Habit: A deciduous shrub or small tree that typically grows to 10 to 25 feet tall with an equal or greater width. Habit is uptight and rounded and often multistemmed with low branching. Mature trees have muscular limbs, most picturesque during the winter season.
Flower: Monoecious (male and female flowers occur separately on the same tree). Small purple flowers with white petals and red sepals emerge with the new leaves and are borne in stalked umbels.

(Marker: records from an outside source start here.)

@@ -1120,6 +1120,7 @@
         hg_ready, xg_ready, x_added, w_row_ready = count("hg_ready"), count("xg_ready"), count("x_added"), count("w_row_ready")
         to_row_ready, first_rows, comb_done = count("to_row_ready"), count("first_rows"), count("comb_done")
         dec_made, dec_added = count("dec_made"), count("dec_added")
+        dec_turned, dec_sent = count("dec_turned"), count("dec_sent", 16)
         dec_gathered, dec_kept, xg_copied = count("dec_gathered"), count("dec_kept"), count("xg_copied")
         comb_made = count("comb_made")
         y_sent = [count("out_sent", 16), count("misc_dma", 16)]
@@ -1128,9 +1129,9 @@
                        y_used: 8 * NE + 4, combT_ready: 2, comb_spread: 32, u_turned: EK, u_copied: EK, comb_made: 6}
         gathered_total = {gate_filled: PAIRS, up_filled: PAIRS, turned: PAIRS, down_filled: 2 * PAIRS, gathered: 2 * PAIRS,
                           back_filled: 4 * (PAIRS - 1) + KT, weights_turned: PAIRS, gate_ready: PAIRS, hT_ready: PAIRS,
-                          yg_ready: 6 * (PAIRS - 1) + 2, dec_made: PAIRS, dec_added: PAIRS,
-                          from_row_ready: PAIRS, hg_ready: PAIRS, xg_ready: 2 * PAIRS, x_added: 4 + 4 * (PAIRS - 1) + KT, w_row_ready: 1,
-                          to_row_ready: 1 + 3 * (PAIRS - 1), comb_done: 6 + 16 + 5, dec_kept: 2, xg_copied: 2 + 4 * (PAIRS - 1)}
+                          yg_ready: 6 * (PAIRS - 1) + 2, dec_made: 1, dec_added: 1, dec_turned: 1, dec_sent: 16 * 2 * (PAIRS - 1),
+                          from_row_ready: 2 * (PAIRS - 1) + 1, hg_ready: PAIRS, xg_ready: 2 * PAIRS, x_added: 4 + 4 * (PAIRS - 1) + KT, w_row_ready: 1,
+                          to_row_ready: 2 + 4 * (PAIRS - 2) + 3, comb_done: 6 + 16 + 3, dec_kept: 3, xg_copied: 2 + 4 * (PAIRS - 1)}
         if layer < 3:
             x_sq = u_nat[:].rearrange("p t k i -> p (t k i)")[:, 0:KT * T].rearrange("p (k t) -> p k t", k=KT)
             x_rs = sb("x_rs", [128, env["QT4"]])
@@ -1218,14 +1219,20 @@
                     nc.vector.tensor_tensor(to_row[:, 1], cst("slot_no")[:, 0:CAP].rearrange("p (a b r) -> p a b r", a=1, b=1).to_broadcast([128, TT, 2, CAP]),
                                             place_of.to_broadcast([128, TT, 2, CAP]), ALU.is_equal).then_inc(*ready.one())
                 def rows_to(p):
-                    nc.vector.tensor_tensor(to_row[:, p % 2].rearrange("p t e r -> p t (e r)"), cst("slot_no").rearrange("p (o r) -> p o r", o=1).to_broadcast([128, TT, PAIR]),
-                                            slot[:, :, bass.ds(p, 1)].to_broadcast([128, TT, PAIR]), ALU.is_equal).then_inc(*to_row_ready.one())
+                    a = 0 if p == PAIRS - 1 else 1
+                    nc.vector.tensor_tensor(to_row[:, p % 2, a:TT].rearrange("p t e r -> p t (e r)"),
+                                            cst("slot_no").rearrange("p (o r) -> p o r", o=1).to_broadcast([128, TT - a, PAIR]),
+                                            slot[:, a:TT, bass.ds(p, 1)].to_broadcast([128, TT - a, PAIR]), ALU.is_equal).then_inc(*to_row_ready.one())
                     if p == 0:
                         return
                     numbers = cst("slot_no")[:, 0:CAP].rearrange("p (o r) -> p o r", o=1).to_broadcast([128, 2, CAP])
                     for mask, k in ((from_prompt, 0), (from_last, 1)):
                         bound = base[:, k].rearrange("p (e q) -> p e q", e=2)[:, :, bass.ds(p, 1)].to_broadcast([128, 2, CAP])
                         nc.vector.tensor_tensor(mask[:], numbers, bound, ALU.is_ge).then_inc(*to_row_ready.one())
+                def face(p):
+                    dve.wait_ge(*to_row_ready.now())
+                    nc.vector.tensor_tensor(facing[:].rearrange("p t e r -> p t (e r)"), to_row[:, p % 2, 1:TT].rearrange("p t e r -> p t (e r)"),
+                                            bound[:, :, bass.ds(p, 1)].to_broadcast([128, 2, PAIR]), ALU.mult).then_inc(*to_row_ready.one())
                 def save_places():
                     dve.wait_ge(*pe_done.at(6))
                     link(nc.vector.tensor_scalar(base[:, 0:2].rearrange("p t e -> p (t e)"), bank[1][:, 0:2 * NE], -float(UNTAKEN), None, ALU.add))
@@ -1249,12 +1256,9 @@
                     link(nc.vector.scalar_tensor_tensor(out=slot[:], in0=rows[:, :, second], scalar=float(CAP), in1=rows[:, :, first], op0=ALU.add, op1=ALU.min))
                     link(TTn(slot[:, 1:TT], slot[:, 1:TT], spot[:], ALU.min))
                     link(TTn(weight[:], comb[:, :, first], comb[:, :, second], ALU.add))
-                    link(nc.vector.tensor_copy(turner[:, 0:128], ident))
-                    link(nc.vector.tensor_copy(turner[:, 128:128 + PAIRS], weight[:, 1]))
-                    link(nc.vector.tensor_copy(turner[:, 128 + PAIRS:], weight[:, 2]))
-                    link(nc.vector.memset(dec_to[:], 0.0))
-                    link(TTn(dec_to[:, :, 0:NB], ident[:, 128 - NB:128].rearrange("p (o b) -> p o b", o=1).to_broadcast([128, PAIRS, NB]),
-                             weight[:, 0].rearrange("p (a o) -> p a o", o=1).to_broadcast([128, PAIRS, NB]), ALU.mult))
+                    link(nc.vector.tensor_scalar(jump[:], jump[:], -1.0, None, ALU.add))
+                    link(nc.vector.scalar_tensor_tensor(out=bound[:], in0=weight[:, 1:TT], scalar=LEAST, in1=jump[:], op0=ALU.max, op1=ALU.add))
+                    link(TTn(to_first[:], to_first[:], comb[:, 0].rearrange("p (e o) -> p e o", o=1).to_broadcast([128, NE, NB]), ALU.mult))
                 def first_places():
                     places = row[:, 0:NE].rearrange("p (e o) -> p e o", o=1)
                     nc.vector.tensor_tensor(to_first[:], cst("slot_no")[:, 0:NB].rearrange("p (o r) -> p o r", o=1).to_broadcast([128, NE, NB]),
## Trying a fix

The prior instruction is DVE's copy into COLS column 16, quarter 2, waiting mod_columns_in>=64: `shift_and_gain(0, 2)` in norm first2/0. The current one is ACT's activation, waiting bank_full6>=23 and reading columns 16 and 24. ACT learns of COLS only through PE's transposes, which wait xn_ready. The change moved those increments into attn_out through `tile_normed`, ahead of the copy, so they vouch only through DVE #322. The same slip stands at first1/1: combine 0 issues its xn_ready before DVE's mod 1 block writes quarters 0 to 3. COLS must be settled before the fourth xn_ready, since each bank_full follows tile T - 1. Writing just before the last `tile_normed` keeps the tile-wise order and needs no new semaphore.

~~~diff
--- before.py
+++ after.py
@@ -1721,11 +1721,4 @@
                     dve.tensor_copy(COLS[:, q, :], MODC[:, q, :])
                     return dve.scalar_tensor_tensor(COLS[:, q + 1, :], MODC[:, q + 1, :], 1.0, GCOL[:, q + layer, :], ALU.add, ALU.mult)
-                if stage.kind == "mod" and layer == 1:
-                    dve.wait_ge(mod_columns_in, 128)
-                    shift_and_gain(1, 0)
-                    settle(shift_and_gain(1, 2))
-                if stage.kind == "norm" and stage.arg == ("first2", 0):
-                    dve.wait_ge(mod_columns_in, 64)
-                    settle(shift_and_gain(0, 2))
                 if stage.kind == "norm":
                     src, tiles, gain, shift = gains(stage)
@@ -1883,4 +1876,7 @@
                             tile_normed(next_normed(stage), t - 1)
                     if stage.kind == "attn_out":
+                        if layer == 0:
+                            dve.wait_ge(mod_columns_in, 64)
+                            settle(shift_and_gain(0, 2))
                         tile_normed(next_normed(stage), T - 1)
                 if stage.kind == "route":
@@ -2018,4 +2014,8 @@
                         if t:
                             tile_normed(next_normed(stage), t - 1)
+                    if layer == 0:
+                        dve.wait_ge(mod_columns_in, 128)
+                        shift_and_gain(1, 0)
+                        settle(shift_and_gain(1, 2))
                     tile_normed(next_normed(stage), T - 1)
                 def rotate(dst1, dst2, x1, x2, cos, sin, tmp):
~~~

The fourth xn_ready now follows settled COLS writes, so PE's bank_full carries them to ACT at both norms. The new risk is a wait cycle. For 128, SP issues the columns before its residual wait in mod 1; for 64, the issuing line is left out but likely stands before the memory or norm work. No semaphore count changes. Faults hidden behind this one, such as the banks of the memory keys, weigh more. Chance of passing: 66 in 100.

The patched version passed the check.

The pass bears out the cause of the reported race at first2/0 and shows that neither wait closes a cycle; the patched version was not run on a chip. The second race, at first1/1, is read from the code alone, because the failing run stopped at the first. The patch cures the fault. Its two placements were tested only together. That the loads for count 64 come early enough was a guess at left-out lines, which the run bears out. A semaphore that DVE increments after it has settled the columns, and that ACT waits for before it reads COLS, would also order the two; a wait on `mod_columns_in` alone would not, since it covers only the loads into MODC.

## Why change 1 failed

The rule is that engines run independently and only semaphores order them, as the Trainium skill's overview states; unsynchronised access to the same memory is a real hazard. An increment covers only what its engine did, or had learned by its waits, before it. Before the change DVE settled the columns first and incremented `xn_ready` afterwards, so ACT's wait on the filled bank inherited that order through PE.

Fruit: Small samaras with wings that turn red and ripen in September.
Foliage: Palmate leaves are opposite, 2 to 5” long and wide with 5 to 7 lobes. The attractive foliage is a burgundy red and turns a brilliant scarlet color in fall.
Bark: Smooth, light gray with a somewhat fluted trunk.
Interesting Fact: ‘Bloodgood’ is the standard by which all other Japanese, upright red-leaf varieties are judged. Oddly enough the name 'Bloodgood' came from the owners of Bloodgood Nursery (founded in 1793, Long Island, NY) and had nothing to do with its red color. The origin of these seedlings appears to be muddled, some say Japan while others point to Boskoop, The Netherlands. Whatever its origins, it appears to have been cultivated in the United States sometime following the Civil War.